Fluorescence-based protein functional assays can then be performed directly on this protein array, with results
quantified by highly sensitive fluorescence imaging. Prot-MaP enables the generation of immense mutational
datasets for both peptides and full-length functional proteins, allowing high-throughput analysis of mutational
effects based on direct biophysical observations of protein function. Unlike directed evolution methods this
platform allows for direct, quantitative measurements of the function of entire protein libraries, and a shorter
time-to-result in a single experiment on automated, widely distributed instrumentation. We will deploy the Prot-
MaP platform in two different modes – one using small, ~15 amino acid peptides as affinity reagents, and
another displaying larger, ~115 amino acid nanobodies, to characterize the biophysical interactions between T
Cell immunoreceptor with Ig and ITIM domains, or TIGIT protein.
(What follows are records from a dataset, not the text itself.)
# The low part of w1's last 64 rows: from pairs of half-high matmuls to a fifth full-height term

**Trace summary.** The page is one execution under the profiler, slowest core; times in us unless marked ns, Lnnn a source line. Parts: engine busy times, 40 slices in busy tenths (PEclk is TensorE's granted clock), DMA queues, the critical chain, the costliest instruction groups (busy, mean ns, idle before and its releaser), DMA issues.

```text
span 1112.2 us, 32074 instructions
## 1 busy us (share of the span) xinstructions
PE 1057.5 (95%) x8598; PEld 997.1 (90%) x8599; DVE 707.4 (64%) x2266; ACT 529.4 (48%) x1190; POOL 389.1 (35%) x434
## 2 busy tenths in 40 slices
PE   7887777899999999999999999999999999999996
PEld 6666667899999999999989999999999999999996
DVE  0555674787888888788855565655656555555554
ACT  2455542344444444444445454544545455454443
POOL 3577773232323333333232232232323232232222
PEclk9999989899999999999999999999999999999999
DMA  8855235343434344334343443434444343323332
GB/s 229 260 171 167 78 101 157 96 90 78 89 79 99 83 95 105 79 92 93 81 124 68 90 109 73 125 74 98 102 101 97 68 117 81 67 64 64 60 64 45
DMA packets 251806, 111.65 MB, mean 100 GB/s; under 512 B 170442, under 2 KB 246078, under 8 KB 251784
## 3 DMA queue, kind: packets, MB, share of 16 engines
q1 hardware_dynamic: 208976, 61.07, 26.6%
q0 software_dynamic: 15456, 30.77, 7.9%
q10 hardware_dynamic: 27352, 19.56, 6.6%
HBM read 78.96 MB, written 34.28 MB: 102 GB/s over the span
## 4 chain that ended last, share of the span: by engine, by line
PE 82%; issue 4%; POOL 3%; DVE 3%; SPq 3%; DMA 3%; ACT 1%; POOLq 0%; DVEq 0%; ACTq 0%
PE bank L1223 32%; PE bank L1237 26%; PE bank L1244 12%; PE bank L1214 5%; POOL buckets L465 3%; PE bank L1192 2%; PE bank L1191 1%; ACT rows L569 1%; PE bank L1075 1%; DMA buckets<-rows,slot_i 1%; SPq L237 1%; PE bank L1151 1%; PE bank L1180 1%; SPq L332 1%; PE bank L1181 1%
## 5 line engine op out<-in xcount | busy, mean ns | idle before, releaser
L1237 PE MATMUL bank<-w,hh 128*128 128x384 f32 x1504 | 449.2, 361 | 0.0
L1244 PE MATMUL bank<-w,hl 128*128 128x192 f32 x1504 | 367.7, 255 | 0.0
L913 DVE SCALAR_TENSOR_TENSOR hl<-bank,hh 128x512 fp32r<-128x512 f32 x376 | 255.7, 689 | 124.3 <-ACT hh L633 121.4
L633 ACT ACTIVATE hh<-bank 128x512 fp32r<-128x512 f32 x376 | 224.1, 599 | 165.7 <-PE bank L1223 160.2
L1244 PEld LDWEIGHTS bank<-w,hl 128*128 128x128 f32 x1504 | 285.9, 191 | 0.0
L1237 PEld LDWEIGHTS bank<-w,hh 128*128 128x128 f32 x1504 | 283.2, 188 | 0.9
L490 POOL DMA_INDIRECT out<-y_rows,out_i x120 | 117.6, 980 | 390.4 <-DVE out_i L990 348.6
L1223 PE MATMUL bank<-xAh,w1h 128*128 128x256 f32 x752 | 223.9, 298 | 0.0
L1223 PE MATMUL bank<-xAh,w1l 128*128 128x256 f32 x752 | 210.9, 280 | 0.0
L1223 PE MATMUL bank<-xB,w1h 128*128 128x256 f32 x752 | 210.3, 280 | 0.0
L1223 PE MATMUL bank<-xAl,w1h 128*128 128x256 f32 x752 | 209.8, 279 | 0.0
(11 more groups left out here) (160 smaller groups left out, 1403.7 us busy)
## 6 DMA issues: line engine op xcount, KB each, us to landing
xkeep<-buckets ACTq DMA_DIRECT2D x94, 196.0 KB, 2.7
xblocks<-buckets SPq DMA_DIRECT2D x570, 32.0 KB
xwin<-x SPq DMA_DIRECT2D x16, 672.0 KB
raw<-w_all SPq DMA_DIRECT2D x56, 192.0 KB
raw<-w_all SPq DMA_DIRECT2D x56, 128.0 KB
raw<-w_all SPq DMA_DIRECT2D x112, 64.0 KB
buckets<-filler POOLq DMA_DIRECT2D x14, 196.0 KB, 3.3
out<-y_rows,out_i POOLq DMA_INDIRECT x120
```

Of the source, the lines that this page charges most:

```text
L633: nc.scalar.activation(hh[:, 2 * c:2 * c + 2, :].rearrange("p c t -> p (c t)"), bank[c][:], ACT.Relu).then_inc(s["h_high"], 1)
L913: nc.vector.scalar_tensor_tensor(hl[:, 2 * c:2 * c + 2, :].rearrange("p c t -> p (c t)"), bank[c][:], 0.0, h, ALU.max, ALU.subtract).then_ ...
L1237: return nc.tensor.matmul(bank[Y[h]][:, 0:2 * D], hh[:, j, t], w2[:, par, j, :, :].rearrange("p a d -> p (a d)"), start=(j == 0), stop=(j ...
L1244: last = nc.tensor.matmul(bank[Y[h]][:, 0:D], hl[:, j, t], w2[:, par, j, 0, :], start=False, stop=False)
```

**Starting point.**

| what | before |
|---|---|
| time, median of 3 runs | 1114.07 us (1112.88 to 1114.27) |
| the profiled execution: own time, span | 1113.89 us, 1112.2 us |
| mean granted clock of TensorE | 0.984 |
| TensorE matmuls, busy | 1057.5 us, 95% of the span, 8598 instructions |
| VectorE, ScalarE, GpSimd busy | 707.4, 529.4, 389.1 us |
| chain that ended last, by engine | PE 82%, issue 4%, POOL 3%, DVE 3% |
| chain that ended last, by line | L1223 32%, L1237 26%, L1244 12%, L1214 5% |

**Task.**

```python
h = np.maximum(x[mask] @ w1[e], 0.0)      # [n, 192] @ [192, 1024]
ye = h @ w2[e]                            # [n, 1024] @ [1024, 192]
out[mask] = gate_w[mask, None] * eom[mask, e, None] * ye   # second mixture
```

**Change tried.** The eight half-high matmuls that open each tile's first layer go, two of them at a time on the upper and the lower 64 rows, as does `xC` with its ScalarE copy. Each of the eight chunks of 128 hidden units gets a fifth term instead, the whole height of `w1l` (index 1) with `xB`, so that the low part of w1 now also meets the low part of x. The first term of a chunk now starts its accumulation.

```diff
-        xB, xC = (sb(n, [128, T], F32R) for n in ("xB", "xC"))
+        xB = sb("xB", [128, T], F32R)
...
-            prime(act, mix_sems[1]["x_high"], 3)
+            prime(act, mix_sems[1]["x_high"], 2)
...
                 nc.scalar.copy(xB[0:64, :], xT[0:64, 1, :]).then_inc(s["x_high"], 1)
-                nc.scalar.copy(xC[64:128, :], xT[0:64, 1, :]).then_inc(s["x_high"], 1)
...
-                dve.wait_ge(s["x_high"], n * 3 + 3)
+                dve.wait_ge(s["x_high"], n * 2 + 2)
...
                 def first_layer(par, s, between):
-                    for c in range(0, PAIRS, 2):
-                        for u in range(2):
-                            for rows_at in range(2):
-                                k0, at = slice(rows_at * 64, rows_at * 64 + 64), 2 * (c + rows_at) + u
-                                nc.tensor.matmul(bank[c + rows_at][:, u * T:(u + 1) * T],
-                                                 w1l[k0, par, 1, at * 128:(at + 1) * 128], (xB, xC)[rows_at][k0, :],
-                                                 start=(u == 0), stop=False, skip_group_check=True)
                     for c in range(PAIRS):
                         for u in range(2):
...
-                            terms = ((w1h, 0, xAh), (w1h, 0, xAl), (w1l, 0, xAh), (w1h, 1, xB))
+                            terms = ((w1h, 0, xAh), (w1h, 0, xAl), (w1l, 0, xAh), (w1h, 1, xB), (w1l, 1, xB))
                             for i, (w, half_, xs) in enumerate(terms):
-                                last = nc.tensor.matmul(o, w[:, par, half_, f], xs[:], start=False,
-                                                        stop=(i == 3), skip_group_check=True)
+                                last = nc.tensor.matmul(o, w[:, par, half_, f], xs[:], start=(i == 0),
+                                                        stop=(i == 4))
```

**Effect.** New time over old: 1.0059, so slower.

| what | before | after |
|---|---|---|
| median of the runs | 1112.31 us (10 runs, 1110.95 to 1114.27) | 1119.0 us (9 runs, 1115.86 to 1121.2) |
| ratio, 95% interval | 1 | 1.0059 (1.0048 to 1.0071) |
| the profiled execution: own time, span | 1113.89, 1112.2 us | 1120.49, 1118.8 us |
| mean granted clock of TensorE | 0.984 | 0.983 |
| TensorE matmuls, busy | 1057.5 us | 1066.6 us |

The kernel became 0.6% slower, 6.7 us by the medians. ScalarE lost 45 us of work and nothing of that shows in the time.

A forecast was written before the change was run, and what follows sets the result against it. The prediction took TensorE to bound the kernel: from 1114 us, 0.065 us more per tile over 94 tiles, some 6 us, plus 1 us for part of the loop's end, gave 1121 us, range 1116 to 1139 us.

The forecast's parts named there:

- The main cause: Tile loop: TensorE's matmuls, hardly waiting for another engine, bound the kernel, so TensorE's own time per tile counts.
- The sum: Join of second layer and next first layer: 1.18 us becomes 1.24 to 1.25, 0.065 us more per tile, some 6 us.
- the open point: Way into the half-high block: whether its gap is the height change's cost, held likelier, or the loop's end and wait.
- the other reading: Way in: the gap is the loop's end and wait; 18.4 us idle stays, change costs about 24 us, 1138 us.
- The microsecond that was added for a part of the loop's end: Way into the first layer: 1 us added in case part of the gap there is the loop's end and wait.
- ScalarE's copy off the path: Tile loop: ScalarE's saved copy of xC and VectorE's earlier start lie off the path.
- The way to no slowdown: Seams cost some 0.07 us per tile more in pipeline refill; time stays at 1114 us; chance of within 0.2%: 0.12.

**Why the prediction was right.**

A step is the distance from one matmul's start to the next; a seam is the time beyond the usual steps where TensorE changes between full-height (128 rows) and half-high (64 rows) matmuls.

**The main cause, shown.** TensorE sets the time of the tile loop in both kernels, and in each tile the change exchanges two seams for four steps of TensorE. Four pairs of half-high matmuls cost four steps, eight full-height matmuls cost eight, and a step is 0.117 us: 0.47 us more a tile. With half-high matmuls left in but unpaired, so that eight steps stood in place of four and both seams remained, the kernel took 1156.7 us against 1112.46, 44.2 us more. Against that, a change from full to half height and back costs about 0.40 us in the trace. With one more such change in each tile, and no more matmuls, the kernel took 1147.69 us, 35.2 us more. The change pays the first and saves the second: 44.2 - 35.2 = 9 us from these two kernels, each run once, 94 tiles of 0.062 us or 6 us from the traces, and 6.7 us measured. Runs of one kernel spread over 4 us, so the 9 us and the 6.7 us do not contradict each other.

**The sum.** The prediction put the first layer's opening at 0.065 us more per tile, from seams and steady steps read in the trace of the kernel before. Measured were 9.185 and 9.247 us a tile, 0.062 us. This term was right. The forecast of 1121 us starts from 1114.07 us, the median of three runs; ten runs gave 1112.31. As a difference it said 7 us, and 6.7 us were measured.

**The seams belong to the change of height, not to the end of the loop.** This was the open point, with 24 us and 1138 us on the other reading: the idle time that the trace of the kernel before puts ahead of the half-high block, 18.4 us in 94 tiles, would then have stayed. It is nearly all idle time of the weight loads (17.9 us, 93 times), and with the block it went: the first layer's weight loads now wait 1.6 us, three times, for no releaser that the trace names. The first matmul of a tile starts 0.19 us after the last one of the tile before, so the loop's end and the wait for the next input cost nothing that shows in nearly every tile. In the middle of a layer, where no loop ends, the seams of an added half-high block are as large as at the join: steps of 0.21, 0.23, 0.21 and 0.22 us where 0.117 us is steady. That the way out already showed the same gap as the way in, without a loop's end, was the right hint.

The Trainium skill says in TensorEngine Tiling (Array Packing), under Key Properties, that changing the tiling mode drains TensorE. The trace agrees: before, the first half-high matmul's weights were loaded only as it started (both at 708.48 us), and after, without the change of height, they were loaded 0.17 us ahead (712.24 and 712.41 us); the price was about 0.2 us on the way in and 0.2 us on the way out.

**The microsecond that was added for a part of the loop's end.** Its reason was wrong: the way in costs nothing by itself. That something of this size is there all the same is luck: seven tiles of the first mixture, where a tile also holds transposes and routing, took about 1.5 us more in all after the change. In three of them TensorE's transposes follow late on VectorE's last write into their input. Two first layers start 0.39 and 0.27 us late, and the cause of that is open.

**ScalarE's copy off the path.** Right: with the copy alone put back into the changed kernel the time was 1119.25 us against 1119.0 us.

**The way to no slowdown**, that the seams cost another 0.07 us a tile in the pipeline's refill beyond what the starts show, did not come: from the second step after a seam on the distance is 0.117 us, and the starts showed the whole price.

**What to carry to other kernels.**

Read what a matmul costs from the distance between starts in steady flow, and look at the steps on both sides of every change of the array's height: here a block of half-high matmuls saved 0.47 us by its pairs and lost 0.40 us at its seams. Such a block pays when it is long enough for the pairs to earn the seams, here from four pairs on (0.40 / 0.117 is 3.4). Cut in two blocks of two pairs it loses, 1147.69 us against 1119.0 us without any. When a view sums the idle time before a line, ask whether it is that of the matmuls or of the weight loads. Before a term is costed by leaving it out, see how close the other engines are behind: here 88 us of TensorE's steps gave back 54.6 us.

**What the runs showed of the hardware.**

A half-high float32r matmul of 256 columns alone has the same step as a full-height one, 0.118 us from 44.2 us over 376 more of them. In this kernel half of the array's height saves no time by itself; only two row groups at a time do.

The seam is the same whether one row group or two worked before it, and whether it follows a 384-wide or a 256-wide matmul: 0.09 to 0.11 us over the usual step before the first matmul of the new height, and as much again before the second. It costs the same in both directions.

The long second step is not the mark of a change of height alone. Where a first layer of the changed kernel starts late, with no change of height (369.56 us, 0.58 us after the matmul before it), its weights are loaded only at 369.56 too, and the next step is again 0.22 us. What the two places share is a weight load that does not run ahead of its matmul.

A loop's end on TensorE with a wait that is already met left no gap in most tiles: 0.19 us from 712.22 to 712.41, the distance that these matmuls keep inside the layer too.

TIGIT is an ideal example target, as it is
highly soluble, commercially available, and has diagnostic (for detecting HIV progression) and therapeutic (in
combination with PD1 blockade in cancer immunotherapy) application potential. We plan to analyze our high-
throughput data sets 1) to understand the benefits afforded pre-selection of peptides compared to rational
engineering of peptide libraries, 2) to identify clades of peptides and nanobodies that form different families of
binders, 3) to test the identification of these distinct families that bind distinct epitopes on TIGIT experimentally,
and 4) assess the salt and temperature dependence of binding, 5) examine the dependence of specific key
peptides to binding using structural information. The identification of nanobodies and peptides that bind distinct
regions of TIGIT will open the door to creation of both sandwich-style affinity assays, as well as high affinity
ligands (via avidity) for potential therapeutic ...

## Key facts

- **NIH application ID:** 10007027
- **Project number:** 1R43GM137655-01
- **Recipient organization:** PROTILLION BIOSCIENCES, INC.
- **Principal Investigator:** Curtis Layton
- **Activity code:** R43 (R01, R21, SBIR, etc.)
- **Funding institute:** NIH
- **Fiscal year:** 2020
- **Award amount:** $247,800
- **Award type:** 1
- **Project period:** 2020-05-01 → 2020-10-31

## Primary source

NIH RePORTER: https://reporter.nih.gov/project-details/10007027

## Citation

> US National Institutes of Health, RePORTER application 10007027, Large-Scale, Quantitative Protein Affinity Assays on a High-Throughput DNA Sequencing Chip (1R43GM137655-01). Retrieved via AI Analytics 2026-05-25 from https://api.ai-analytics.org/grant/nih/10007027. Licensed CC0.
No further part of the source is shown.